After several weeks in which I had a pitifully small amount of work to do, and made myself little lists of things which which to fill my time during the day (memorizing
Home Burial, working on choir music, writing letters), I suddenly have a huge stack of papers on my desk, just waiting to be torn apart by my green pen (Yes, the head editor uses red, so green is my assigned color. I already feel strangely attached to it, and very fond of it. Back off.) I will be kept busy for quite some time, as the shortest of these seven essays is roughly thirty pages, while the longest is over seventy. Hallelujah! And I do mean that sincerely, despite what you might think. Work is good. I like work. Today's work, editing an essay which analyzes the problems in the current methods of mission command in our Army (Wait, how did I get this job? Riiight.... craigslist...), made me think back to my teaching days.

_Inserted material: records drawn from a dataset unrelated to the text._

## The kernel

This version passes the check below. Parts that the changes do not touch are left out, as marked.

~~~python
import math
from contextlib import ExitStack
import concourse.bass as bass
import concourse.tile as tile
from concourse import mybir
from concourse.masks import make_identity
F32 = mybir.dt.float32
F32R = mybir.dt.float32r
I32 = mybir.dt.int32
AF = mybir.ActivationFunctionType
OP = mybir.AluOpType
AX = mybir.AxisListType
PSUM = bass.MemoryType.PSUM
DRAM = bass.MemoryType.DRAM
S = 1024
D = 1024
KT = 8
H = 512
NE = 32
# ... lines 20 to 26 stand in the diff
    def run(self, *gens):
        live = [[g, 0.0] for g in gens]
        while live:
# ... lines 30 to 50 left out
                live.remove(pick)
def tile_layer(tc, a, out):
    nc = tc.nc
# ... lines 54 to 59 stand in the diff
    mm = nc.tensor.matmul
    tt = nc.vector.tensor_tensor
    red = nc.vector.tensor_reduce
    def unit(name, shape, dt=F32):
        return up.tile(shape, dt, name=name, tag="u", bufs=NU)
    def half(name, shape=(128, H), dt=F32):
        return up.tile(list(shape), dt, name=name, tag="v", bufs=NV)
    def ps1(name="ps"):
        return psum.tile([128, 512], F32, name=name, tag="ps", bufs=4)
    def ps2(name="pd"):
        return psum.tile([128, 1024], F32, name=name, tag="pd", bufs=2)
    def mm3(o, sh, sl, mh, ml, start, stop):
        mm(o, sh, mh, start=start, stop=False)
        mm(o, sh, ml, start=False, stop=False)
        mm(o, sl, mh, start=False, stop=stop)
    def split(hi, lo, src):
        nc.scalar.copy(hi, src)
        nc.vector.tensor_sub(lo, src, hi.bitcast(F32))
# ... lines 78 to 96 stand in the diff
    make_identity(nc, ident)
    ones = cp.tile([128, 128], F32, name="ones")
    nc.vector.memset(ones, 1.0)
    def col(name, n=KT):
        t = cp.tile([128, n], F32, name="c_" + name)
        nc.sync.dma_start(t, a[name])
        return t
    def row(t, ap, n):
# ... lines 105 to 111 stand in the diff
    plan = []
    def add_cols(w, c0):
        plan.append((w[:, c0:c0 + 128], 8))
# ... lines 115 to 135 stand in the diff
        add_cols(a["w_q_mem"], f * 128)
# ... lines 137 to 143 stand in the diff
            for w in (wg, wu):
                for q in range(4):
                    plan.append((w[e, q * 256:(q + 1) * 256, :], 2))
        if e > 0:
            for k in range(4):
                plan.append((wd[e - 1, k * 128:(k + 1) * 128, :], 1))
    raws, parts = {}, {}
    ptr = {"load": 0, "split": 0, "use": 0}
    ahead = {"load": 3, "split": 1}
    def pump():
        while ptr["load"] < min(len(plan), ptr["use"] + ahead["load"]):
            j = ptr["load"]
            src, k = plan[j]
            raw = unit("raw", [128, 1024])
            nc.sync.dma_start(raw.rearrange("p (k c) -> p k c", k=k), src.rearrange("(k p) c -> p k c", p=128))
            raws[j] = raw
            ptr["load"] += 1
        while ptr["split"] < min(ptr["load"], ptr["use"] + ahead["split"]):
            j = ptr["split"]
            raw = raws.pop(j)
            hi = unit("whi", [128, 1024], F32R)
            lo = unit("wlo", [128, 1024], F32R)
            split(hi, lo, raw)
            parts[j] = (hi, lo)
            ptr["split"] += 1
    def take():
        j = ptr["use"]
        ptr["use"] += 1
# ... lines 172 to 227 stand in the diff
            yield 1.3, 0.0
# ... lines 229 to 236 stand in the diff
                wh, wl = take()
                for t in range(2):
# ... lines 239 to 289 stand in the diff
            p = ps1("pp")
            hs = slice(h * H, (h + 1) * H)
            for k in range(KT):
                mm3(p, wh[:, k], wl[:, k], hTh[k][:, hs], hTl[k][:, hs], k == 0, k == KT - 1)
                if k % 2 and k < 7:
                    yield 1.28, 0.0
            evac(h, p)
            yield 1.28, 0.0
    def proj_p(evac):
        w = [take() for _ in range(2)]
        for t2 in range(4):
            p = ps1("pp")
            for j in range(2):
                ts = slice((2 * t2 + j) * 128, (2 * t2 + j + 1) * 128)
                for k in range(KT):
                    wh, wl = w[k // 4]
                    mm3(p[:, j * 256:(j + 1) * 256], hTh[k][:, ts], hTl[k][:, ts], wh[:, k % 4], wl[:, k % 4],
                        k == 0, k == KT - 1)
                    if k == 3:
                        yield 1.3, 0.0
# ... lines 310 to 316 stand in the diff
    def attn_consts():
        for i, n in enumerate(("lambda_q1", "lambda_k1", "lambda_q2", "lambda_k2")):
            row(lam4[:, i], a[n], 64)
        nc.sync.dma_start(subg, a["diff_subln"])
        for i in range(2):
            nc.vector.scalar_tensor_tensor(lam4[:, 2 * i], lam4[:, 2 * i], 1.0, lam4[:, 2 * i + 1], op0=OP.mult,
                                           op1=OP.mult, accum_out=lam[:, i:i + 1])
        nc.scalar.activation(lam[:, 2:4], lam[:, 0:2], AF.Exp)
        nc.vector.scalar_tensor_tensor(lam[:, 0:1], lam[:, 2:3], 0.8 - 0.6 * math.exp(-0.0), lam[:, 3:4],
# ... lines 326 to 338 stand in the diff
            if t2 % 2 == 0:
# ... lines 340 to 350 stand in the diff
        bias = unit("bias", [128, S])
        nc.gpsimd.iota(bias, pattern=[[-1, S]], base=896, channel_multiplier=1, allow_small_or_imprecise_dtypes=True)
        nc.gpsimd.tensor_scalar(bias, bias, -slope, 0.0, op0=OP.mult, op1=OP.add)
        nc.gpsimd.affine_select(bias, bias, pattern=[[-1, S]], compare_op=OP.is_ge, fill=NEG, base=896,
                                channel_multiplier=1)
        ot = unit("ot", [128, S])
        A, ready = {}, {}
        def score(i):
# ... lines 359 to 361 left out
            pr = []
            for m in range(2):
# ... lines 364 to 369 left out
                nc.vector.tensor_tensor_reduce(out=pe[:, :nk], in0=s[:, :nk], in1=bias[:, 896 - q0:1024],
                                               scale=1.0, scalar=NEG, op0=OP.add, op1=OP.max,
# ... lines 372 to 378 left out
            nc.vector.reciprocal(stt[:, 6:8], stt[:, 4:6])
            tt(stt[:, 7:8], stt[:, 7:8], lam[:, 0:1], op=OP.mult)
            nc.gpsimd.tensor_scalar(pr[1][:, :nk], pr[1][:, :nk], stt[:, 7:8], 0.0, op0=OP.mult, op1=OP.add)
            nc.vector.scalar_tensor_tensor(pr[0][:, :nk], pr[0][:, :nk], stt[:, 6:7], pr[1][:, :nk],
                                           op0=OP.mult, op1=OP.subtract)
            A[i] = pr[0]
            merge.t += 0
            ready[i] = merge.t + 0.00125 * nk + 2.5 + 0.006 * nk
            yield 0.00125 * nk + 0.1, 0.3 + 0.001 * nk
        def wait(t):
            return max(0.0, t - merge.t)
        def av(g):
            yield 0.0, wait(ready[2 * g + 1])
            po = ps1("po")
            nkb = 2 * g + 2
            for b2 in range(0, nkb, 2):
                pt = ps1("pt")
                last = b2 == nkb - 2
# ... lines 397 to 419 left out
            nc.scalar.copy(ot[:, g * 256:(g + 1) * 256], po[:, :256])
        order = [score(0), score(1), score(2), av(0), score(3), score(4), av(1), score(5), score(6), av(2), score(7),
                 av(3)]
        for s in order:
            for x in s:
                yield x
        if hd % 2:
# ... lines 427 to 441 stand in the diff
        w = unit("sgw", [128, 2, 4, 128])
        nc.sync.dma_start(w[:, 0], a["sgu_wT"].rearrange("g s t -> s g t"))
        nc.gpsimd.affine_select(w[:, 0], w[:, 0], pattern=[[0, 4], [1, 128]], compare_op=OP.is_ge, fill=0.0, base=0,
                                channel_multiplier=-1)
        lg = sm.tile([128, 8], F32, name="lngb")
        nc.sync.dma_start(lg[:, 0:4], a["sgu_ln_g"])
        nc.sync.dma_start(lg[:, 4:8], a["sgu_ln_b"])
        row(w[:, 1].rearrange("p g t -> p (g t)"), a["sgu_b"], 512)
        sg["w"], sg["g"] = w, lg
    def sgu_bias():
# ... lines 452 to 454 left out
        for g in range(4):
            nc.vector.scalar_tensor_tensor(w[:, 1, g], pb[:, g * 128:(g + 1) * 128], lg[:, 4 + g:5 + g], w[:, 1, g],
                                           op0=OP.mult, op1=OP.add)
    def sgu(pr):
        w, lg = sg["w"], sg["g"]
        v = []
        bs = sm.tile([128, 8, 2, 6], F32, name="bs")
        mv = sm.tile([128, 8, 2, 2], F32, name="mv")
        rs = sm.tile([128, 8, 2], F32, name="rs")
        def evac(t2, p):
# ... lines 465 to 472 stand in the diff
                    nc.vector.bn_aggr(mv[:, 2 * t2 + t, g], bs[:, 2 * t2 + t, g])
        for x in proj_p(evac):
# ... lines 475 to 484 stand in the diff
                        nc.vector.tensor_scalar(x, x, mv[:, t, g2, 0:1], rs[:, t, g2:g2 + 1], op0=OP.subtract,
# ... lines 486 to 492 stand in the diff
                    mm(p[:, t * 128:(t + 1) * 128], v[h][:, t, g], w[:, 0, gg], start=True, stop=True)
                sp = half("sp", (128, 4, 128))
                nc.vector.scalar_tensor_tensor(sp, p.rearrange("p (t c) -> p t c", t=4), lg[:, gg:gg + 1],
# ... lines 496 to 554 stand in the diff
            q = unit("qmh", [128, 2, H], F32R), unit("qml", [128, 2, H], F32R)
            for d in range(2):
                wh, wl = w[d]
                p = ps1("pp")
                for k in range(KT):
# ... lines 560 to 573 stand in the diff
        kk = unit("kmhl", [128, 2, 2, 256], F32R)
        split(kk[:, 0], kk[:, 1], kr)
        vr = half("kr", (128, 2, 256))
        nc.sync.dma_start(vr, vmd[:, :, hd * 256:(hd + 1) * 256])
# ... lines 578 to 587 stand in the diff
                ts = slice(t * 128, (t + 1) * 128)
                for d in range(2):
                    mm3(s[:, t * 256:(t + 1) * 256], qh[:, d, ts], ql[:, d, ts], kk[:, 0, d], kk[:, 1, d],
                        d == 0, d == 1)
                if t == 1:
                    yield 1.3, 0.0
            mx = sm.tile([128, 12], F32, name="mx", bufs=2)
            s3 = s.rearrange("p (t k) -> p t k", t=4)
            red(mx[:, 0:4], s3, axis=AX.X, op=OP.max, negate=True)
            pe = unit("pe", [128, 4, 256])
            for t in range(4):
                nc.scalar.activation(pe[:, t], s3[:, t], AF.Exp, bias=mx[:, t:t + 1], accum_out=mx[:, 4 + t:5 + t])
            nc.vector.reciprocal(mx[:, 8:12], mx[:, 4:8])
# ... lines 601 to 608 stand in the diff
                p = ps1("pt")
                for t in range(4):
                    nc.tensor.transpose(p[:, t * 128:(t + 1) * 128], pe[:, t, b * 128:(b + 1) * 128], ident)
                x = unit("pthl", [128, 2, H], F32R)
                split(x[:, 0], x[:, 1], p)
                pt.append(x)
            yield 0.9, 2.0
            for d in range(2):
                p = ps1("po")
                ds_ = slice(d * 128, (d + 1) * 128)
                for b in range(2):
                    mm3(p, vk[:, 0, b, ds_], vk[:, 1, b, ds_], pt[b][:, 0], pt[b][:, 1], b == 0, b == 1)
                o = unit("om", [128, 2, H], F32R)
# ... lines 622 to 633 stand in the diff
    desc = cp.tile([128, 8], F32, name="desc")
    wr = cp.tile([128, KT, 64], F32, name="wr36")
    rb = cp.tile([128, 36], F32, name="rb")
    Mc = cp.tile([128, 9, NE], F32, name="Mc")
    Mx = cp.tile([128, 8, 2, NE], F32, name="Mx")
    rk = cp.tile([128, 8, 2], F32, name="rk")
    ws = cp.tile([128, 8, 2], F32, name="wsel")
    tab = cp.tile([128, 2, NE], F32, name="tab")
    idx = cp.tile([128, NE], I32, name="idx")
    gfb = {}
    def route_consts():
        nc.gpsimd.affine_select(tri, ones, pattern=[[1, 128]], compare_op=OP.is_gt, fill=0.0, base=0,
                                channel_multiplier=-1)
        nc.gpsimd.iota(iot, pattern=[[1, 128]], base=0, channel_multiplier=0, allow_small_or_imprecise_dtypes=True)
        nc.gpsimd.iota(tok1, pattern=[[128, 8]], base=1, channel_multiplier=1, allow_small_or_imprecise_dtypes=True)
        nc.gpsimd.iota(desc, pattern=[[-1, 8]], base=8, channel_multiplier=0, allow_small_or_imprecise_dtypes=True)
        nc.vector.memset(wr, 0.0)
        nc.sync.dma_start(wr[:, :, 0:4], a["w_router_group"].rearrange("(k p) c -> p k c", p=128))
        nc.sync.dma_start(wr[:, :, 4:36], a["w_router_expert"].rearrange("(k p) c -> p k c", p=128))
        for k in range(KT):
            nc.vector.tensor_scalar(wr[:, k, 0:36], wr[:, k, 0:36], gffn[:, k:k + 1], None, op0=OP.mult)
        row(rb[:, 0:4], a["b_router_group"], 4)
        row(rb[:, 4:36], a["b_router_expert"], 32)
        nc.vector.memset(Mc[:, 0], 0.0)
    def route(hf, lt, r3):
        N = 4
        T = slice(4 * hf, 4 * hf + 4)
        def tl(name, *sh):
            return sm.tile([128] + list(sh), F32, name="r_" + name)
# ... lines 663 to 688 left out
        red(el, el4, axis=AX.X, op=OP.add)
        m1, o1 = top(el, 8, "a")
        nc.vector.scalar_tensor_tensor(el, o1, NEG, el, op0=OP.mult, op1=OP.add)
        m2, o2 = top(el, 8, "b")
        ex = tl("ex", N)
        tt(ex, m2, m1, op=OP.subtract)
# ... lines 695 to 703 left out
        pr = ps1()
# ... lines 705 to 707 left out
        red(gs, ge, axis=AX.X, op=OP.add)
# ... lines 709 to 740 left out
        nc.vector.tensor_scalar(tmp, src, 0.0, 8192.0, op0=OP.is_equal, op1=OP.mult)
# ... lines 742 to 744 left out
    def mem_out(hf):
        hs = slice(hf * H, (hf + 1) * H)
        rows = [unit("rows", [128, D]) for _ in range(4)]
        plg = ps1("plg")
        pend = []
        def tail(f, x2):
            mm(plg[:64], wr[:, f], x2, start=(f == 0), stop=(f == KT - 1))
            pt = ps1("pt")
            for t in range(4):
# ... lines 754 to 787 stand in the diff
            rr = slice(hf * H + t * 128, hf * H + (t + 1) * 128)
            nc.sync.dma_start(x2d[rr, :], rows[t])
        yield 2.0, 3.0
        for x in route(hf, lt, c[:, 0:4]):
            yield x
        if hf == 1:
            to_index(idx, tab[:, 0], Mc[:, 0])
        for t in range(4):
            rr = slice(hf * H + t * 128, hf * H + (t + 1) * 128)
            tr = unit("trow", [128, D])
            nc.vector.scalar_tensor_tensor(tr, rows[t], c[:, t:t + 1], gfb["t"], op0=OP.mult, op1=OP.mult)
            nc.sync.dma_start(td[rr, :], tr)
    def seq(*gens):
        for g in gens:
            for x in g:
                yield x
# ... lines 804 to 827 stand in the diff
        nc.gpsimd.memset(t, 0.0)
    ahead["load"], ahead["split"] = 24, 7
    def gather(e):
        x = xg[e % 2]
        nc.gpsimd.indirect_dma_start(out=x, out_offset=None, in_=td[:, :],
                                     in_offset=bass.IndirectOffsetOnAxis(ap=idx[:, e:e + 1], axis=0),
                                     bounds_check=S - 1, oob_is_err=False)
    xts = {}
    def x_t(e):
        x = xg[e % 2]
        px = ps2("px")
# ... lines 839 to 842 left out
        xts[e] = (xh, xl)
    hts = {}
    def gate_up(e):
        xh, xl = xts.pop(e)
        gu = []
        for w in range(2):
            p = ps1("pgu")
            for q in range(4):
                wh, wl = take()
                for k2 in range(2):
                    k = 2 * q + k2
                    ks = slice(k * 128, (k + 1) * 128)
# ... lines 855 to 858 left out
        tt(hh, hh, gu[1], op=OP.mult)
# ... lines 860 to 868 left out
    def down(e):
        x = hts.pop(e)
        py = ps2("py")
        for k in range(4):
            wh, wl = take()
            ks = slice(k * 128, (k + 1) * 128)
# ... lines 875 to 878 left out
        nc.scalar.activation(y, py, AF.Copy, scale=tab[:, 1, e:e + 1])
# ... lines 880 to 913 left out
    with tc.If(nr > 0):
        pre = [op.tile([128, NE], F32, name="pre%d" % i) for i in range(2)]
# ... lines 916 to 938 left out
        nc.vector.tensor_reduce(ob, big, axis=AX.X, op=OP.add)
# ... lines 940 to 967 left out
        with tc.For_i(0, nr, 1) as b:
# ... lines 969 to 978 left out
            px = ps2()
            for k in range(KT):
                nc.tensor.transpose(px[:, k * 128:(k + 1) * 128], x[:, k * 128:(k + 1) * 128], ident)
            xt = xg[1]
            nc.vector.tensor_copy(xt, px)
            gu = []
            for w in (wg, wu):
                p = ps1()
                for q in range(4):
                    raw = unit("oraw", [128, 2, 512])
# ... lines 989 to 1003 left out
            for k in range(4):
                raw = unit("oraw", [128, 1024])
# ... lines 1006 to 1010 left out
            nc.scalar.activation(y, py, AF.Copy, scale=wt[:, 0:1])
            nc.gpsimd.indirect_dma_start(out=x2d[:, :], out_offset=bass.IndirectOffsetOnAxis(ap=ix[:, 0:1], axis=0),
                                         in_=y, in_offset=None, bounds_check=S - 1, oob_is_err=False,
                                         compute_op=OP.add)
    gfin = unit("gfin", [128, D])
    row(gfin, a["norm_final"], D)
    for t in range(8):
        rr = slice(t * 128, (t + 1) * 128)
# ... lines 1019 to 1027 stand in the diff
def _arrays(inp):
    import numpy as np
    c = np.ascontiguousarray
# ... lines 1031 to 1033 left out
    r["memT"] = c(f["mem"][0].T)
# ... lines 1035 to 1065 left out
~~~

One struggle of teaching that I recall without great fondness is lesson-planning. Of course, one wants to be prepared. Knowing where you're going and what you need to accomplish by the end of each trimester is pretty important. But, how much detail should you write down for each day? Should you have a particular discussion question in mind for every day of class for the next three months? Some people might say yes, and that such attention to detail ahead of time is the mark of a truly proficient planner, and the clear indication of a teacher well schooled in the subject matter at hand. I, however, would have to disagree. Teaching is an unpredictable science, and trying to ink in the fine points of each class, filling in sometimes by the minute how much you will spend on each portion of whatever needs to be communicated, while it might serve as an excellent opportunity for a betting pool among faculty and staff, ends up distracting a teacher from paying attention to what he actually needs to do in the moment. Also, since when does a class room discussion go where it's directed? The best discussions, at least in my experience, often came out of nowhere. Well, that's unfair. They came from my students, who asked wonderful questions and passionately argued out the answers, oftentimes allowing me to sit back and watch them, glad that I could see them confronting life's big problems and really caring about them. Sorry, but I wasn't about to interrupt that natural flow because my plan book said: "10 min on vocab, 5 min on reading quiz, 15 min on poetry recitations ...." Of course, I would have
died without my planning book, but ultimately my students, hopefully docile enough to take a little gentle nudge in the right direction here and there (as they usually were) directed the course of the conversation. And that's how it works best.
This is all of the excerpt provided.